62. Partners in Craving

62. Partners in Craving

From Chicken Soup for the Soul: Shaping the New You

Partners in Craving

Food is our common ground, a universal experience.
 ~James Beard

In the early days of our low-carb diet, my husband and I sat on the couch, and as if we were reading romantic love poems to each other, we recited how many carbohydrates our favorite foods had. For Valentine’s Day, we had purchased pocket-sized editions of Dr. Atkins’ Carbohydrate Gram Counters for each other instead of candy, so that we could remain loyal to each other and to the lifestyle, and not get fat again.
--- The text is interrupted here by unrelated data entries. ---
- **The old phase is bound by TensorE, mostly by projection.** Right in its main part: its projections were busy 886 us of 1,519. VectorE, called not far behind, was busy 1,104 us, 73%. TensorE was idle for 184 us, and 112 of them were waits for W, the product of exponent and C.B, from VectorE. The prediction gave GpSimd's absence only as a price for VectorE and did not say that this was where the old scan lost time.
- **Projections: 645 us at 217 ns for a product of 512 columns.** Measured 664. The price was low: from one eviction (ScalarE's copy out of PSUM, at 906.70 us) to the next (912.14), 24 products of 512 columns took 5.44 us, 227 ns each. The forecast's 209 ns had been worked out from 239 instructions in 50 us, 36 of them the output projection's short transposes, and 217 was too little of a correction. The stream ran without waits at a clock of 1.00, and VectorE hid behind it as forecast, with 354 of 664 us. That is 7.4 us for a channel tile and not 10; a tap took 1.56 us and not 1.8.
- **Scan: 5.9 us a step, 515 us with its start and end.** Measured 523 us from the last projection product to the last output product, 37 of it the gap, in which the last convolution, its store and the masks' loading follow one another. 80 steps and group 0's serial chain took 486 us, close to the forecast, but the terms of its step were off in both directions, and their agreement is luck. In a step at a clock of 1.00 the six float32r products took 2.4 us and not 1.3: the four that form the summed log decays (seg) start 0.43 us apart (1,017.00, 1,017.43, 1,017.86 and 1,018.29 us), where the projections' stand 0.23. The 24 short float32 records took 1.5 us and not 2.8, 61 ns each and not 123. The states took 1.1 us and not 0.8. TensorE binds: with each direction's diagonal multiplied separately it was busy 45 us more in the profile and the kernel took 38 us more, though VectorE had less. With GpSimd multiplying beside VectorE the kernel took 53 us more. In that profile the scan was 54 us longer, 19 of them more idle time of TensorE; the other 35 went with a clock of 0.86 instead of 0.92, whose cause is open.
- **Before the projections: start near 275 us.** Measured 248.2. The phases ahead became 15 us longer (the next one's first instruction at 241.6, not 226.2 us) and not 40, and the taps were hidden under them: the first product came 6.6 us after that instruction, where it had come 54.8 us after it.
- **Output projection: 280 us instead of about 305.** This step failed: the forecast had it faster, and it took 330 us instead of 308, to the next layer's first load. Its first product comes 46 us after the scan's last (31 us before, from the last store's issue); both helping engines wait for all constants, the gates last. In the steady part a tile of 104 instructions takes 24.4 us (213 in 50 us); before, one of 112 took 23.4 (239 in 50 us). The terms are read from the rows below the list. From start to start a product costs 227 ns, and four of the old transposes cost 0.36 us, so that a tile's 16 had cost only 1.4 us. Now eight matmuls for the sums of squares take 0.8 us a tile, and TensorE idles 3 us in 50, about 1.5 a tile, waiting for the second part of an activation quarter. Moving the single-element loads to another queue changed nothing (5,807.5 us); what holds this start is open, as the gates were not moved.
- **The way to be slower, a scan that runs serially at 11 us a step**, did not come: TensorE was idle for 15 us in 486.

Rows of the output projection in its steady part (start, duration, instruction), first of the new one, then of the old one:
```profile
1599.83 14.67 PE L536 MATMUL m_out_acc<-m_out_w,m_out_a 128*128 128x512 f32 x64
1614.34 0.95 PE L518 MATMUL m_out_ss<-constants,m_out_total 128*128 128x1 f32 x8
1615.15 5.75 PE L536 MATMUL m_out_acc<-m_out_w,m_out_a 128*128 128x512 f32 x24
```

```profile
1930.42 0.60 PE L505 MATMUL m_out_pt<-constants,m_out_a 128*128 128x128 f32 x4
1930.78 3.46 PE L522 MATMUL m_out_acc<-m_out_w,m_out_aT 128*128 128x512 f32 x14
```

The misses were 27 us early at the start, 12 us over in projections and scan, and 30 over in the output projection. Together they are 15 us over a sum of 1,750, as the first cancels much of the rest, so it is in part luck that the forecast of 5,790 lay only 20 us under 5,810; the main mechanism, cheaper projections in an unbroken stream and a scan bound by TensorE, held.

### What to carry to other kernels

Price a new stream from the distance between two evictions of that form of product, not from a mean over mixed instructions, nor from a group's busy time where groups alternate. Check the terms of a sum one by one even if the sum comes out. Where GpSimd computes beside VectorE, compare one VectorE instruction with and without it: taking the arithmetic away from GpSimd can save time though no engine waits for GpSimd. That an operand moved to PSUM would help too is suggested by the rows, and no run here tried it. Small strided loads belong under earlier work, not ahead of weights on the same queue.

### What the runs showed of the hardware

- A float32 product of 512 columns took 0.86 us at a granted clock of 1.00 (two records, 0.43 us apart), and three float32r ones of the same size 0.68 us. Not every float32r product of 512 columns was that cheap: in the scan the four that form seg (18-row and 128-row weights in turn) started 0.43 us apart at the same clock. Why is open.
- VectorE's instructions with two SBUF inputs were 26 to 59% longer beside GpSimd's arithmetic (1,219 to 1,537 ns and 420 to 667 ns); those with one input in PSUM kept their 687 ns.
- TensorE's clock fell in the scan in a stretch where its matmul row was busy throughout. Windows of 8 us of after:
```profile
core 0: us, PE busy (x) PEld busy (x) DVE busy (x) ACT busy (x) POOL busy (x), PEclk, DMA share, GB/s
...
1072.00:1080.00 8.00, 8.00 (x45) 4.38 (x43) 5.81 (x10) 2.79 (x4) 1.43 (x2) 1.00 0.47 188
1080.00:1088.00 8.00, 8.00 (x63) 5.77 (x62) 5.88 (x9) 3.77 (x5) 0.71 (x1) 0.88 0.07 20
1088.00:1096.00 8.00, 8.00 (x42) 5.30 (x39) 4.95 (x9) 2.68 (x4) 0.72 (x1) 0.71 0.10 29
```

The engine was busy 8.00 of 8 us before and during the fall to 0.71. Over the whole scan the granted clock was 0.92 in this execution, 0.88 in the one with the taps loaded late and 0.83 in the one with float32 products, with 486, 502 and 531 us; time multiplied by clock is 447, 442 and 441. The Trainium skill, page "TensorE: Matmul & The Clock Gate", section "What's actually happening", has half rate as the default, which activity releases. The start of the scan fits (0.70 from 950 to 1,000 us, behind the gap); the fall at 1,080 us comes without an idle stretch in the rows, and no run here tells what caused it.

“Two tablespoons of cream cheese with chives and onions have only two net carbs,” I said, “and they also have two grams of protein.”

“That’s a good one,” my husband replied, “but what are we going to do? Lick it off our fingers?”

“We can have it on celery!” I said, with false enthusiasm.

We went back to our side-by-side net carb browsing and dreaming.

“Pesto sauce!” my husband said, “There are only 1.2 net carbs in two tablespoons of pesto sauce, and it has 5.6 grams of protein!” I knew his mind was where mine was, inhaling the memories of Pasta Pesto from our favorite Italian restaurant, a dish that went perfectly with their garlic bread. We hadn’t been to that restaurant for many months because there were too many temptations, even though both of us admitted to dreaming about lapping up the last few drops of pesto sauce with a wedge of garlic bread.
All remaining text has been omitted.